Luigi Rolando (16 June 1773, Turin – 20 April 1831, Turin) was an Italian anatomist known for his pioneering research in brain localization of function.

He studied medicine in Turin, later continuing his education in Florence, where he studied engraving, drawing, anatomical dissection, and conducted microscopic investigations of nerve tissue.

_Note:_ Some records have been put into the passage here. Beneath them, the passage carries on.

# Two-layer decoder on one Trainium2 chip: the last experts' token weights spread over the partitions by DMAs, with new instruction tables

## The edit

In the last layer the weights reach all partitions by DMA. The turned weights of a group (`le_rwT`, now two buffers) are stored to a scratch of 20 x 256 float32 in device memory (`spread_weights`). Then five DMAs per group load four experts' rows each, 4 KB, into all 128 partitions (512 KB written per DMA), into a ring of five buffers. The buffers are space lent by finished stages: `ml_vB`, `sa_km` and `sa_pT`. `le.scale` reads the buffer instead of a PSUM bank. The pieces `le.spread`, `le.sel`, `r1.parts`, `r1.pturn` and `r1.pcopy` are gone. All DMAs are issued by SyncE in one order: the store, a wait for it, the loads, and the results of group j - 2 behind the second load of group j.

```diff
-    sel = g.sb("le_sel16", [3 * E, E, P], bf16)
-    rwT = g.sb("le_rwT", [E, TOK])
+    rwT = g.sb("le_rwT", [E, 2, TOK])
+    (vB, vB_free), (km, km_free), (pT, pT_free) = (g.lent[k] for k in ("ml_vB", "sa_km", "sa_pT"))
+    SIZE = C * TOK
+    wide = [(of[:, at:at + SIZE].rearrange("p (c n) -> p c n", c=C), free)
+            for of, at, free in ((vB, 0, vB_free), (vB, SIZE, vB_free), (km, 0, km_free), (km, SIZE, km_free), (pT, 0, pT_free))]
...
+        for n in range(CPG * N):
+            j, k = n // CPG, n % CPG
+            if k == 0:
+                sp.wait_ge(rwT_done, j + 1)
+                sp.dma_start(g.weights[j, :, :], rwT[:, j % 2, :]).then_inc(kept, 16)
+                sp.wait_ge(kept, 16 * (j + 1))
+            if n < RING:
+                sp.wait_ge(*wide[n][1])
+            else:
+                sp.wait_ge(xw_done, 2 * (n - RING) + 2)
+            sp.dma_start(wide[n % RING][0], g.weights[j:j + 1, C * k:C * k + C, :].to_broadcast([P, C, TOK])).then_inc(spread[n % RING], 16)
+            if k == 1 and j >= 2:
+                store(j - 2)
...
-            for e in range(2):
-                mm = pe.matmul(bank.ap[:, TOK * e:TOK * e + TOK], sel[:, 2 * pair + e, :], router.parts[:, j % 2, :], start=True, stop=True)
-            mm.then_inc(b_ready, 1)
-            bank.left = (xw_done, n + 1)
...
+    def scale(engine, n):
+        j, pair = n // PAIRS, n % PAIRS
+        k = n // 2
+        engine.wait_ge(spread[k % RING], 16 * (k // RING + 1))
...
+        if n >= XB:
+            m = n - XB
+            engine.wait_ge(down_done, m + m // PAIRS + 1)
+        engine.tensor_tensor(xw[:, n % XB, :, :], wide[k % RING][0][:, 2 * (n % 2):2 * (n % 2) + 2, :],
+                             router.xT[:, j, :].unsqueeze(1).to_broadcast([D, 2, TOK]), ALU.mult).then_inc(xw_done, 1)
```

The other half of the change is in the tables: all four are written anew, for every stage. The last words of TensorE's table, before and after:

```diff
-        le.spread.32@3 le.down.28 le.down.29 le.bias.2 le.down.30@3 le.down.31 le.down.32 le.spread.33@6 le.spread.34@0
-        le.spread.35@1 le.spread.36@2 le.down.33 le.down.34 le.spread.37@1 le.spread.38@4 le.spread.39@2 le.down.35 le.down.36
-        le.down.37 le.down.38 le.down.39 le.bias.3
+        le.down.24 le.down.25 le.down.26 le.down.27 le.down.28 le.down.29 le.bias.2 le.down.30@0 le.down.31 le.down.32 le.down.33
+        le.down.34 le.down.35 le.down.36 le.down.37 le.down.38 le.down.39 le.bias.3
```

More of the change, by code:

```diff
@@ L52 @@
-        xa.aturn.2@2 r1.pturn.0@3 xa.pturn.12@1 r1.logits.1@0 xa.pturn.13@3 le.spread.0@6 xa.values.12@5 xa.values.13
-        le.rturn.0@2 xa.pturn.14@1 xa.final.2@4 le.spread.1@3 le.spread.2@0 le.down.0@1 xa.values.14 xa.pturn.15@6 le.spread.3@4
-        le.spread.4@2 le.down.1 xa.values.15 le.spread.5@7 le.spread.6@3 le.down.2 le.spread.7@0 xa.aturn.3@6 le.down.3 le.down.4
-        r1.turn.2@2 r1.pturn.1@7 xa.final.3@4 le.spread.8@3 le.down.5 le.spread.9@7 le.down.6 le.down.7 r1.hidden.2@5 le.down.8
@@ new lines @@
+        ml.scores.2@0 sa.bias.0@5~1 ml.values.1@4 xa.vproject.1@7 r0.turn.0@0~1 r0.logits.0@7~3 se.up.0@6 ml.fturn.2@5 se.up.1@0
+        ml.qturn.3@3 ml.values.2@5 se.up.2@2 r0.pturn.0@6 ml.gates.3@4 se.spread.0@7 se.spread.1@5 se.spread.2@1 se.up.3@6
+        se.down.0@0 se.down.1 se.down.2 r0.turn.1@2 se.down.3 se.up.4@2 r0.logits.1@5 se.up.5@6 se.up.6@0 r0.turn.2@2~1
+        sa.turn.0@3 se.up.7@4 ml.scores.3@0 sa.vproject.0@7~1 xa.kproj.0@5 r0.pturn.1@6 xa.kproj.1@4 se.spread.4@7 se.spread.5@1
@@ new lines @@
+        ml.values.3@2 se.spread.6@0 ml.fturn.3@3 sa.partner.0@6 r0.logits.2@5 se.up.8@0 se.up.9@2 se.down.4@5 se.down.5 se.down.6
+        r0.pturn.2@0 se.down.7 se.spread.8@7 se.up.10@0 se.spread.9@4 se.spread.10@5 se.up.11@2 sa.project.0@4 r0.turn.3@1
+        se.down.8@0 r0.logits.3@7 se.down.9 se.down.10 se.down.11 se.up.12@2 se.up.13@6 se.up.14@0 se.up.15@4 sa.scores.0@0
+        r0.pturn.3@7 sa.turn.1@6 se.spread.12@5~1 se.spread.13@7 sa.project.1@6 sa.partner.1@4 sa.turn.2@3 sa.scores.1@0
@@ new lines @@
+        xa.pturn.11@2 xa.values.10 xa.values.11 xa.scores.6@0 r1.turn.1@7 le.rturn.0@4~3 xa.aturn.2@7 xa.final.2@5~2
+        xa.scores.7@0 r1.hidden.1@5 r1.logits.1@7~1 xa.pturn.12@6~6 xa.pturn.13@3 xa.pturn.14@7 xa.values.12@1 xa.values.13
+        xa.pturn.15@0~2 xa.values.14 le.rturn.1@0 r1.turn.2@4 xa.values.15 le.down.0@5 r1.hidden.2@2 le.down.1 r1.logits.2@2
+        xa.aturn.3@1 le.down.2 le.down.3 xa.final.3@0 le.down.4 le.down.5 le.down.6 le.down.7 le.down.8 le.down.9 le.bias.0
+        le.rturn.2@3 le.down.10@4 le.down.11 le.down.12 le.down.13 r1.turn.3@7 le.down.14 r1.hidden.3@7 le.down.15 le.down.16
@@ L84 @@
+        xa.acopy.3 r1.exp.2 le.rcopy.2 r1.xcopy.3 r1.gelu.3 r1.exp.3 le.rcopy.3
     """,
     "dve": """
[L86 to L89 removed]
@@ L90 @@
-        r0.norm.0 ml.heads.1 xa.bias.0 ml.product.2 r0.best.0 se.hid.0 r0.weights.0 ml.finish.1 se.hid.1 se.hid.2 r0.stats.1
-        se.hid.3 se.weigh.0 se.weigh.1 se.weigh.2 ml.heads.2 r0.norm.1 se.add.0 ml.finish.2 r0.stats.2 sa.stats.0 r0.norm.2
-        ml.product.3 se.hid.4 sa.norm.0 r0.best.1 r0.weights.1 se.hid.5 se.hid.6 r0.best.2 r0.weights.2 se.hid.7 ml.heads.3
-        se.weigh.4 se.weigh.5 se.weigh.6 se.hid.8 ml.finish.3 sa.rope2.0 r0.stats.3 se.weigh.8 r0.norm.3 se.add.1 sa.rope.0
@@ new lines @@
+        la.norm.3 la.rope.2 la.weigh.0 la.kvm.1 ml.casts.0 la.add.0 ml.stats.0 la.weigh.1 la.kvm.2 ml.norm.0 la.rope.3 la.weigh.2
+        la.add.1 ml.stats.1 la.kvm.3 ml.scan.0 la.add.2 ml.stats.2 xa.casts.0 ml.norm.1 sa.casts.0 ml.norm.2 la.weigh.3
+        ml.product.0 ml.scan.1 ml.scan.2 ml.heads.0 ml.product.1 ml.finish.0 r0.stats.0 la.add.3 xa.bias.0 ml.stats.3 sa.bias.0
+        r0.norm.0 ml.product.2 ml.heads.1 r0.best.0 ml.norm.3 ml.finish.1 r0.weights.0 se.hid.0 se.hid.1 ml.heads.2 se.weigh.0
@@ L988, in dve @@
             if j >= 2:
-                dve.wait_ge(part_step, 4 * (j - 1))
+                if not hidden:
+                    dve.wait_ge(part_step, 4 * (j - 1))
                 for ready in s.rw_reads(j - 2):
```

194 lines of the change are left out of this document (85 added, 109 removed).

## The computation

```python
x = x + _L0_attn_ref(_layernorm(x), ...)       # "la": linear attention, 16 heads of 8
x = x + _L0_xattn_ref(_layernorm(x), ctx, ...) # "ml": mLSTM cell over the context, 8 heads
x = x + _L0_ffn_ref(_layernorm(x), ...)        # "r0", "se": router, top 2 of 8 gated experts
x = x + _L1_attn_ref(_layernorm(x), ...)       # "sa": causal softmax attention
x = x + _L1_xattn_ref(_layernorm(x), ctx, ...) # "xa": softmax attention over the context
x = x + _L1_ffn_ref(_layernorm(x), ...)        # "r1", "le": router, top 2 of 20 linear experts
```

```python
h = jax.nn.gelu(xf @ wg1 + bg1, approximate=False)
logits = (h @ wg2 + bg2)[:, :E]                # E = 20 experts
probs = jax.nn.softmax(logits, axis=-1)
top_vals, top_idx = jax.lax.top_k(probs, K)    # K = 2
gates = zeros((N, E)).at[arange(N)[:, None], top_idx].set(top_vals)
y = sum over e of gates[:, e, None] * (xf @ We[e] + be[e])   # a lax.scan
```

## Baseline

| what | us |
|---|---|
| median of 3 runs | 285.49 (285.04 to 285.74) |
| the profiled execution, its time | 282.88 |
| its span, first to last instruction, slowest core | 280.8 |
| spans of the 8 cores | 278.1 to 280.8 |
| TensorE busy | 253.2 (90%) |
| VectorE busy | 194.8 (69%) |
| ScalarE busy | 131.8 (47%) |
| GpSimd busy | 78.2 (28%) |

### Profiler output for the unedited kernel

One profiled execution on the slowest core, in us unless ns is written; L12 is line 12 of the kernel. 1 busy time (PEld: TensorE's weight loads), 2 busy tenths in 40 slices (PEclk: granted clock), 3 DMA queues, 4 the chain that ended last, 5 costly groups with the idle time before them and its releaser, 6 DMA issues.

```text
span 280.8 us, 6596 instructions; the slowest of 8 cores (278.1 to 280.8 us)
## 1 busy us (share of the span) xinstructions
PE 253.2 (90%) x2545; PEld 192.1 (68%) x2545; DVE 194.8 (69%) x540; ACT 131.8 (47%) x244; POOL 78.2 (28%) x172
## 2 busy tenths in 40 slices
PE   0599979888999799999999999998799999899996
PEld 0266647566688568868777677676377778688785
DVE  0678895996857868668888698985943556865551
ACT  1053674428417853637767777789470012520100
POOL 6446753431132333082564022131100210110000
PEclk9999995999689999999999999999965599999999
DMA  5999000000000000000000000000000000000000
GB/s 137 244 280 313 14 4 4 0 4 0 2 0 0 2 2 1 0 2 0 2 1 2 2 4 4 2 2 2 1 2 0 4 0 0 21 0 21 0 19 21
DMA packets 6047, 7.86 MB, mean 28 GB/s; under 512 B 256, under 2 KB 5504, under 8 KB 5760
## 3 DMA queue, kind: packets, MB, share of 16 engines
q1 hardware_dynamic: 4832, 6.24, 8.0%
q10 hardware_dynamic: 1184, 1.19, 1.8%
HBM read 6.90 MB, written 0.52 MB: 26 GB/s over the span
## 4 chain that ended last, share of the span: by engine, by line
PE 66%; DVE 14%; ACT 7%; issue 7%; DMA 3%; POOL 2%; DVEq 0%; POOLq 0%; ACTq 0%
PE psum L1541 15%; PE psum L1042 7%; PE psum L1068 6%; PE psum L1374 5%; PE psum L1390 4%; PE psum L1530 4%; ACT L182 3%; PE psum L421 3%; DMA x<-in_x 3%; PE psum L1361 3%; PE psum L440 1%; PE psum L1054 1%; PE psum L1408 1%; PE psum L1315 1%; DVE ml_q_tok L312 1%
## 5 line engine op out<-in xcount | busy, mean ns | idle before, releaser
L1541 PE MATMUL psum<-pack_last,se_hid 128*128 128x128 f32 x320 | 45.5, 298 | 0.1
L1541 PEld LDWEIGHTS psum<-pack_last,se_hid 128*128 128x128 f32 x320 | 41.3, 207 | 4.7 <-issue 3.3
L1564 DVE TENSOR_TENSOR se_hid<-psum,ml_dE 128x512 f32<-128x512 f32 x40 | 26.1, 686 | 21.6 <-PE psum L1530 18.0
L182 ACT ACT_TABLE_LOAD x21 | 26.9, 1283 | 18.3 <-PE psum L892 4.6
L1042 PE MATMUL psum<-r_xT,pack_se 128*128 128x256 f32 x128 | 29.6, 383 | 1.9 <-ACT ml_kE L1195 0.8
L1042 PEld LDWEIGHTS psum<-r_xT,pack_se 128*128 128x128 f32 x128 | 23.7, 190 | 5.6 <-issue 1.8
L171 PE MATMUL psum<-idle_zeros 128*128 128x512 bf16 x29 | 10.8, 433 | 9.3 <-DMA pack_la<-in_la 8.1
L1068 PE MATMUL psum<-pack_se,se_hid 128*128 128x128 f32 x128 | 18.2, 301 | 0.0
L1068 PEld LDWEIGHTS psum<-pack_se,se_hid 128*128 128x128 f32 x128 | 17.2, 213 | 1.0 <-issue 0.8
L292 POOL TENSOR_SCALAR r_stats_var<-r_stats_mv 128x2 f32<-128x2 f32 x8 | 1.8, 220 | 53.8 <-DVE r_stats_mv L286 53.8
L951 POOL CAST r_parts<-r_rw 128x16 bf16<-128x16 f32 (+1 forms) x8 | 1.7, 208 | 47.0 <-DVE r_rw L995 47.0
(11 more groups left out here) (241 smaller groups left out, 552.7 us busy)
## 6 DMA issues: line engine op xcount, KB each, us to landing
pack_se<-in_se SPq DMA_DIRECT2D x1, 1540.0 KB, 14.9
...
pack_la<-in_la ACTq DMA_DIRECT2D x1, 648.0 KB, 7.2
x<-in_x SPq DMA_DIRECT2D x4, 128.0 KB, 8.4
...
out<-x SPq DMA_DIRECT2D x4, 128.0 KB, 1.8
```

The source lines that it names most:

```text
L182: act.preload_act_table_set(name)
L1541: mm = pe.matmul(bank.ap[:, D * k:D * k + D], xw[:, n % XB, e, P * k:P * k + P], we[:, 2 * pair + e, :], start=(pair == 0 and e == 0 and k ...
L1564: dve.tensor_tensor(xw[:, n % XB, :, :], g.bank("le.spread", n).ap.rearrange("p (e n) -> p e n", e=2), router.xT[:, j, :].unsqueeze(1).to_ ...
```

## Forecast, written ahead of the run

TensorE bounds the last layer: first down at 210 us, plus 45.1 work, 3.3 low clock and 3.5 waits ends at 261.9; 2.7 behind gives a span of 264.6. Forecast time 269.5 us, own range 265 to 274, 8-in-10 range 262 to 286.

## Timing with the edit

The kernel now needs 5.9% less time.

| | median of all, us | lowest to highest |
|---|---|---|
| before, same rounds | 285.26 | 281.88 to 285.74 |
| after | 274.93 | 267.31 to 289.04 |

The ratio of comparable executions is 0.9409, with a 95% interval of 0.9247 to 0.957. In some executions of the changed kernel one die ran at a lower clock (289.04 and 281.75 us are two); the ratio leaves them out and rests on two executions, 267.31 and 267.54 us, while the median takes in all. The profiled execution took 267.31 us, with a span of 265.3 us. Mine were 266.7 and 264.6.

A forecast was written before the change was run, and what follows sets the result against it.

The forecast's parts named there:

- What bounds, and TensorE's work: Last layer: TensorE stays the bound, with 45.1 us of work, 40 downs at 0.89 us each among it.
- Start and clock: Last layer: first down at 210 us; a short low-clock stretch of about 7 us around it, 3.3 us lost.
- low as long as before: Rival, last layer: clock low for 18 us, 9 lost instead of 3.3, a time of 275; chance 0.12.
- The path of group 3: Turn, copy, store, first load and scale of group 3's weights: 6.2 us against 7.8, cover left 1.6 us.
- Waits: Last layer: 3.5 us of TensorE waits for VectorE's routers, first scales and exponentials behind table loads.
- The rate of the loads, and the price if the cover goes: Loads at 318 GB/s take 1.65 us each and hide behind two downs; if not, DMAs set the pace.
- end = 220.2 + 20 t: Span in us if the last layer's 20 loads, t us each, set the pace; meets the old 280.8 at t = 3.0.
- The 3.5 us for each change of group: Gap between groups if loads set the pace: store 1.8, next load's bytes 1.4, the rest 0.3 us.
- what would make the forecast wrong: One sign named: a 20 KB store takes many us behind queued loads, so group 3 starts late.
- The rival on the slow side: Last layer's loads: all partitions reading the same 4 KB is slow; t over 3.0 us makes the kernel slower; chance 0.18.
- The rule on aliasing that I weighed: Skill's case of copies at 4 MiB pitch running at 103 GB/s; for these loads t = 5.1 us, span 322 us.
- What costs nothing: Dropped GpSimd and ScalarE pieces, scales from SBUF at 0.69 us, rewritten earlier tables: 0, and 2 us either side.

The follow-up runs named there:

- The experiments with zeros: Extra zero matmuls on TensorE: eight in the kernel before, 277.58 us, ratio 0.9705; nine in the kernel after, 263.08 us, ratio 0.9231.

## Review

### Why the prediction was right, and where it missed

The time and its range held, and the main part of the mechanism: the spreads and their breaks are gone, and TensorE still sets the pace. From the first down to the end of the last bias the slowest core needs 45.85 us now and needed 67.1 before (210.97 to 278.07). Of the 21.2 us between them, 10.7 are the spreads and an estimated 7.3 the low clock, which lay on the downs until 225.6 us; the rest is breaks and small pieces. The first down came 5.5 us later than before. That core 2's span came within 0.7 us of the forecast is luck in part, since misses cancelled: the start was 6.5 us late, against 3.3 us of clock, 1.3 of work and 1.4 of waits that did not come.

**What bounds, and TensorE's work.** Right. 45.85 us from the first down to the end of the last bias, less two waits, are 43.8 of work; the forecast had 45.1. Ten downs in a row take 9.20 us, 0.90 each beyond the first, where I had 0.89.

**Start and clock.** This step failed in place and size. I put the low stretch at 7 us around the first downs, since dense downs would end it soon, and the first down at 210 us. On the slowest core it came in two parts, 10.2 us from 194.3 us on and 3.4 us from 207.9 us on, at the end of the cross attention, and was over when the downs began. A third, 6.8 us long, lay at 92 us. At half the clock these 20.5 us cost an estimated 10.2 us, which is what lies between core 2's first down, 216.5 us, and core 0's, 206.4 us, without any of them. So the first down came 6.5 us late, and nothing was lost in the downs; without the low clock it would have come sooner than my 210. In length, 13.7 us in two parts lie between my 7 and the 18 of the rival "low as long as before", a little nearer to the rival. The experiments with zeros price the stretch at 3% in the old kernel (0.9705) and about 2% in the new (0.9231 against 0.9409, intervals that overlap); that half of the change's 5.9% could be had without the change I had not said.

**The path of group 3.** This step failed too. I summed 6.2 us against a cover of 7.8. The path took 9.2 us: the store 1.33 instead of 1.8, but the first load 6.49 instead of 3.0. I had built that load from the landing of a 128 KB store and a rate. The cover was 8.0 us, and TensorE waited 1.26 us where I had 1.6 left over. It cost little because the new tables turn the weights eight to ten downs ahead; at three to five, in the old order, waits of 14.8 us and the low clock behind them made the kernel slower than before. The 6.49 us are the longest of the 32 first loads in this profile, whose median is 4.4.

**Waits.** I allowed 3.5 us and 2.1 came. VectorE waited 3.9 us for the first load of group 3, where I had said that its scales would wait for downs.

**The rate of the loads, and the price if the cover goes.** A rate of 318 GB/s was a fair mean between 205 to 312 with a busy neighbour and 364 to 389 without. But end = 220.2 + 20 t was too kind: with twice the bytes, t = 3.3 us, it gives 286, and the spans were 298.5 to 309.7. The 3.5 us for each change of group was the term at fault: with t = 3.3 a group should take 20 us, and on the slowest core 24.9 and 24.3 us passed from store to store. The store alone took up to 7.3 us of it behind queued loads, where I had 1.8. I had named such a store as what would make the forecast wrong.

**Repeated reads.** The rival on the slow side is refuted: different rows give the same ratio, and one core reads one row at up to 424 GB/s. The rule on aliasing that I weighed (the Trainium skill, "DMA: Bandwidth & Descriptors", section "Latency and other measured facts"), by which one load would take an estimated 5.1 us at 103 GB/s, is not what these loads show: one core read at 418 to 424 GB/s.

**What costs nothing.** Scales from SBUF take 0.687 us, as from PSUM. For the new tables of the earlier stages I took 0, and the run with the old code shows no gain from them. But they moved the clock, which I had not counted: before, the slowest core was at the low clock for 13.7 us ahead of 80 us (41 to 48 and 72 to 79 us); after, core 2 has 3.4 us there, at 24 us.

From 1804 he was a professor at the University of Sassari, and in 1814 was appointed professor of anatomy at the University of Turin.

As a University of Turin professor, he devoted his life to the study of brain anatomy.
A range of neuroanatomical and neurological entities are named after him: the Rolandic vein, the Rolandic artery (central sulcal artery), the pre-Rolandic artery (precentral sulcal artery), the Rolandic operculum (post-central operculum), the Rolandic area (primary motor cortex), the substantia gelatinosa of Rolando, the fissure of Rolando (central sulcus) and Rolandic epilepsy.

== Written works ==
- Saggio sopra la vera struttura del cervello dell'uomo e degli animali e sopra le funzioni del sistema nervoso, (1809) – Essay on the brain structure of humans and animals, and functions of the nervous system.
- Inductions physiologiques et pathologiques sur les differentes espèces..., (translation into French by Antoine Jacques Louis Jourdan, François Gabriel Boisseau), 1822
- Ricerche anatomiche sulla struttura del midollo spinale, (1824) – Anatomical structure of the spinal cord.
- Saggio sopra la vera struttura del cervello e sopra le funzioni del sistema nervoso; Volumes 1–2, 1828
- Manuale di anatomia fisiologica, (1829) – Textbook of physiological anatomy.
- Della struttura degli emisferi cerebrali (1830) – Structure of the cerebral hemispheres.